I suggest following mapping to code points mapped by UniJIS-UTFxx not to combination of ASCII numbers. Because U+277F,24EB..24F4 are included in Unicode3.2 and JIS X 0213, I guess most of recent Japanese environment should support those code points.

CID CID hex Adobe-Japan1-UCS2 UniJIS-UTFxx
10514 0x2912 0x0031,0x0030 10 U+277F ❿ Unicode1.1(1993)
10515 0x2913 0x0031,0x0031 11 U+24EB ⓫ Unicode3.2(2002)
10516 0x2914 0x0031,0x0032 12 U+24EC ⓬ Unicode3.2(2002)
10517 0x2915 0x0031,0x0033 13 U+24ED ⓭ Unicode3.2(2002)
10518 0x2916 0x0031,0x0034 14 U+24EE ⓮ Unicode3.2(2002)
10519 0x2917 0x0031,0x0035 15 U+24EF ⓯ Unicode3.2(2002)
10520 0x2918 0x0031,0x0036 16 U+24F0 ⓰ Unicode3.2(2002)
10521 0x2919 0x0031,0x0037 17 U+24F1 ⓱ Unicode3.2(2002)
10522 0x291a 0x0031,0x0038 18 U+24F2 ⓲ Unicode3.2(2002)
10523 0x291b 0x0031,0x0039 19 U+24F3 ⓳ Unicode3.2(2002)
10524 0x291c 0x0032,0x0030 20 U+24F4 ⓴ Unicode3.2(2002)
t-tk commented 5 years ago

I suggest mapping CIDs to code points mapped by the latest UniJIS-UTFxx as following. I guess the current mapping of Adobe-Japan1-UCS2 is for a variant but the latest UniJIS-UTFxx mapping better fits the glyph.

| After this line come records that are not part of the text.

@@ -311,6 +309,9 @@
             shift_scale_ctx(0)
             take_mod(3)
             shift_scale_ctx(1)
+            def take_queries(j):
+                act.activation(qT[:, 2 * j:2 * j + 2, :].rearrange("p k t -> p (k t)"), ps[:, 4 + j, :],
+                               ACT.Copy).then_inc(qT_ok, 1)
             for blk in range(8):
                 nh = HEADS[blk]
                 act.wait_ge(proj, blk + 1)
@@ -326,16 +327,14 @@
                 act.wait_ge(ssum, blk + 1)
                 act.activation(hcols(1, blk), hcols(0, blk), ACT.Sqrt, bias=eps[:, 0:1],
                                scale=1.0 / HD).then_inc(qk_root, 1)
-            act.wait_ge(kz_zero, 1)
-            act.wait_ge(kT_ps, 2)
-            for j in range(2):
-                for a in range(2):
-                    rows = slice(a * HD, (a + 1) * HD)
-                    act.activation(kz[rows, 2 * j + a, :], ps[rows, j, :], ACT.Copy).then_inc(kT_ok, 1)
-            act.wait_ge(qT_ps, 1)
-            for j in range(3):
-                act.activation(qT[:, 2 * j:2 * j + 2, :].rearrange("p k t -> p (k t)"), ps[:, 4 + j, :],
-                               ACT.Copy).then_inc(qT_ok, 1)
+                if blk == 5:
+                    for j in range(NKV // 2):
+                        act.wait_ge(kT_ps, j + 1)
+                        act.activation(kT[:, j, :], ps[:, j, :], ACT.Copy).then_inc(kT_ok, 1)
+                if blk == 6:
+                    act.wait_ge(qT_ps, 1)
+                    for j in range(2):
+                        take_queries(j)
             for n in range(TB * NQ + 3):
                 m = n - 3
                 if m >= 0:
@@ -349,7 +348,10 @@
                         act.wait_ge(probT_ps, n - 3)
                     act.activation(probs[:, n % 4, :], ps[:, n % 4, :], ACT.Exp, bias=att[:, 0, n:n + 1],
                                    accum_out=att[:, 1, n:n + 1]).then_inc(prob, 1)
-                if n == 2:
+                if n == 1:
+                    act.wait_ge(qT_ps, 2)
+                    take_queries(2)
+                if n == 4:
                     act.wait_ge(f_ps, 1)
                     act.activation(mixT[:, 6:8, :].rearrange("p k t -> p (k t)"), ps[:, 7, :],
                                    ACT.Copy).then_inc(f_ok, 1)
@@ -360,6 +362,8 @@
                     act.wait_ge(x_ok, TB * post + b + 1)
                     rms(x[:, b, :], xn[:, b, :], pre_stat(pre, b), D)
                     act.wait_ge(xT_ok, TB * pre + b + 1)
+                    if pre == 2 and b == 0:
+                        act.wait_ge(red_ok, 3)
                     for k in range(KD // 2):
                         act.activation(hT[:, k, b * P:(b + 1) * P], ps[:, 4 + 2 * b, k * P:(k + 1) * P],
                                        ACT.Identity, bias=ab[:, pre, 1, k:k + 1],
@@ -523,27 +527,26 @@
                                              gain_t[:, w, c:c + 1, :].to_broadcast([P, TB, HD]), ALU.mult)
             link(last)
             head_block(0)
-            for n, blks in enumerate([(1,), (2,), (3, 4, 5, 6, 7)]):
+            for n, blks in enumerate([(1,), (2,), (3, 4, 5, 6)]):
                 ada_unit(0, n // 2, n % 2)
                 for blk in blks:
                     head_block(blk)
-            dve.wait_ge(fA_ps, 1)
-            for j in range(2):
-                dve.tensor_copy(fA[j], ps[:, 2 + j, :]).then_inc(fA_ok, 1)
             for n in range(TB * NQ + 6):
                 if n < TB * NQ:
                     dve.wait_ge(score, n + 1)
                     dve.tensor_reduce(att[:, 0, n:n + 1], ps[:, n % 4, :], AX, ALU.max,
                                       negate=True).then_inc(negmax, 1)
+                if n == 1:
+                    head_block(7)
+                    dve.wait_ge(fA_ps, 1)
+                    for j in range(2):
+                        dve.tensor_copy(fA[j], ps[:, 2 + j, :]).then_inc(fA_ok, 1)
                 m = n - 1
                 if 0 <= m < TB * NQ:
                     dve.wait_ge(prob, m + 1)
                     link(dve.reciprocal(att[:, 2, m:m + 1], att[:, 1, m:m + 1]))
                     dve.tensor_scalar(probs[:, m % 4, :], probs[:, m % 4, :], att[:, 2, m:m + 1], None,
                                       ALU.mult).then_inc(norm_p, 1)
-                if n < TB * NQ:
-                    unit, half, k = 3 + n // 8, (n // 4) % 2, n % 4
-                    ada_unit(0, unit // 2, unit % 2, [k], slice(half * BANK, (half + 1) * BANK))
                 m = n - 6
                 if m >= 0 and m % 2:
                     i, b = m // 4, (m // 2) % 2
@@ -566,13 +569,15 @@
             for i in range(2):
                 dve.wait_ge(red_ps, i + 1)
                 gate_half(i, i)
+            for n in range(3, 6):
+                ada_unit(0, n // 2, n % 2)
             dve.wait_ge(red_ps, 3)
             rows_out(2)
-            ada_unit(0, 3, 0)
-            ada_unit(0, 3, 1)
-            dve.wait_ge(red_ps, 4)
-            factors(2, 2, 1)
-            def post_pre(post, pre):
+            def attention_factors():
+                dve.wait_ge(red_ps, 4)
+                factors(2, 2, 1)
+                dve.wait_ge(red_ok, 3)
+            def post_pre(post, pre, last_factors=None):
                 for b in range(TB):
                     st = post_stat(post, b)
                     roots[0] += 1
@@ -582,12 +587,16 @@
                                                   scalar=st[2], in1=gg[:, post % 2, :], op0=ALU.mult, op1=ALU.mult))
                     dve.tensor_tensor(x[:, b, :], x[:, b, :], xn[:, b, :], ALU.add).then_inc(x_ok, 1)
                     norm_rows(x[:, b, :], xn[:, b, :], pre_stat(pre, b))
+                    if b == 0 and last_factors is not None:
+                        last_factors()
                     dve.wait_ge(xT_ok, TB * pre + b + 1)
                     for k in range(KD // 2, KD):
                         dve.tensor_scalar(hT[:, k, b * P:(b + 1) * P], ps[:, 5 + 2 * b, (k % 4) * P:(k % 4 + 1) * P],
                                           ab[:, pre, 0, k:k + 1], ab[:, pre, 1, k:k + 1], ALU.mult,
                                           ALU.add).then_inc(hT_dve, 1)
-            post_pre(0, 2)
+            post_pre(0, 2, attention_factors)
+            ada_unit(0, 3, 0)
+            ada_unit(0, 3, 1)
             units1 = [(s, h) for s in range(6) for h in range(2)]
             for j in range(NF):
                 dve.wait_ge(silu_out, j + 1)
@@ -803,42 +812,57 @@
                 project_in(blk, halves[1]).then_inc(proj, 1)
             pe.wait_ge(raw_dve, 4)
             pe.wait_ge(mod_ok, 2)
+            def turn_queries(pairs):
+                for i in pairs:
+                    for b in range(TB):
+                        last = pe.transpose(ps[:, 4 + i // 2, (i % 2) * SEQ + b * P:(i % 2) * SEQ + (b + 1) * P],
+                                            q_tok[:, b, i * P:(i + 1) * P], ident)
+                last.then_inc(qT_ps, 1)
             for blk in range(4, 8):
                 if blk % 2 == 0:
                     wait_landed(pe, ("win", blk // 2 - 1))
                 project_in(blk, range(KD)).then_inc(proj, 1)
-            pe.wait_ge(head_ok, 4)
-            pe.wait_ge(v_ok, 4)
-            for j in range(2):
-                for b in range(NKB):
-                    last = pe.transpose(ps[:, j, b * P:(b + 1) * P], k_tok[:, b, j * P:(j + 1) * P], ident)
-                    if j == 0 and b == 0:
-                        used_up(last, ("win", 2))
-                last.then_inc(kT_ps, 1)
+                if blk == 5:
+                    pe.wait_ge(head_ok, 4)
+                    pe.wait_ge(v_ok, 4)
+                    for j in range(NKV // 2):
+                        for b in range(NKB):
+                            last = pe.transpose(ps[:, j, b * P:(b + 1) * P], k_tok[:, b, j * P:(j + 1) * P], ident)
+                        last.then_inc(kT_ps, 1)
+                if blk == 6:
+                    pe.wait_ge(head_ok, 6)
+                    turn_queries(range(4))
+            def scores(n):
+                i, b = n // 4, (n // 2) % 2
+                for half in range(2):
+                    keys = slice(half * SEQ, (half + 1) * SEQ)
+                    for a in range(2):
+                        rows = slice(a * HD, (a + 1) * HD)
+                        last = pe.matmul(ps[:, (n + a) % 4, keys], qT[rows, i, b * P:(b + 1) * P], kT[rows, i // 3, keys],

CID CID hex Adobe-Japan1-UCS2 UniJIS-UTFxx
13651 0x3553 U+885e 衞 U+2b7d8 𫟘 ExtD Unicode6.0(2010)
13695 0x357f U+8218 舘 U+fa6d 舘 Unicode5.2(2009)
13724 0x359c U+2363a 𣘺 U+2b78e 𫞎 ExtD Unicode6.0(2010)
13740 0x35ac U+6075 恵 U+fa6b 恵 Unicode5.2(2009)
13780 0x35d4 U+4eca 今 U+2b746 𫝆 ExtD Unicode6.0(2010)
13866 0x362a U+52e2 勢 U+2b751 𫝑 ExtD Unicode6.0(2010)
14064 0x36f0 U+687a 桺 U+2b789 𫞉 ExtD Unicode6.0(2010)
14089 0x3709 U+6881 梁 U+9fc4 鿄 Unicode5.2(2009)
14168 0x3758 U+7953 祓 U+9fc6 鿆 Unicode5.2(2009)
14281 0x37c9 U+242ee 𤋮 U+fa6c 𤋮 Unicode5.2(2009)
20114 0x4e92 U+5ea7 座 U+2b776 𫝶 ExtD Unicode6.0(2010)
20201 0x4ee9 U+83df 菟 U+2b7cf 𫟏 ExtD Unicode6.0(2010)
20240 0x4f10 U+943a 鐺 U+2b7f0 𫟰 ExtD Unicode6.0(2010)
kenlunde commented 5 years ago

@t-tk Today’s CJK Type Blog article, entitled To UVS, Or Not To UVS, should help you to better understand my plans for updating the Adobe-Japan1-UCS2 ToUnicode mapping file.

hatchzo commented 1 year ago

The latest version of the Adobe-Japan1-UCS2 ToUnicode mapping resources addresses everything in that issue.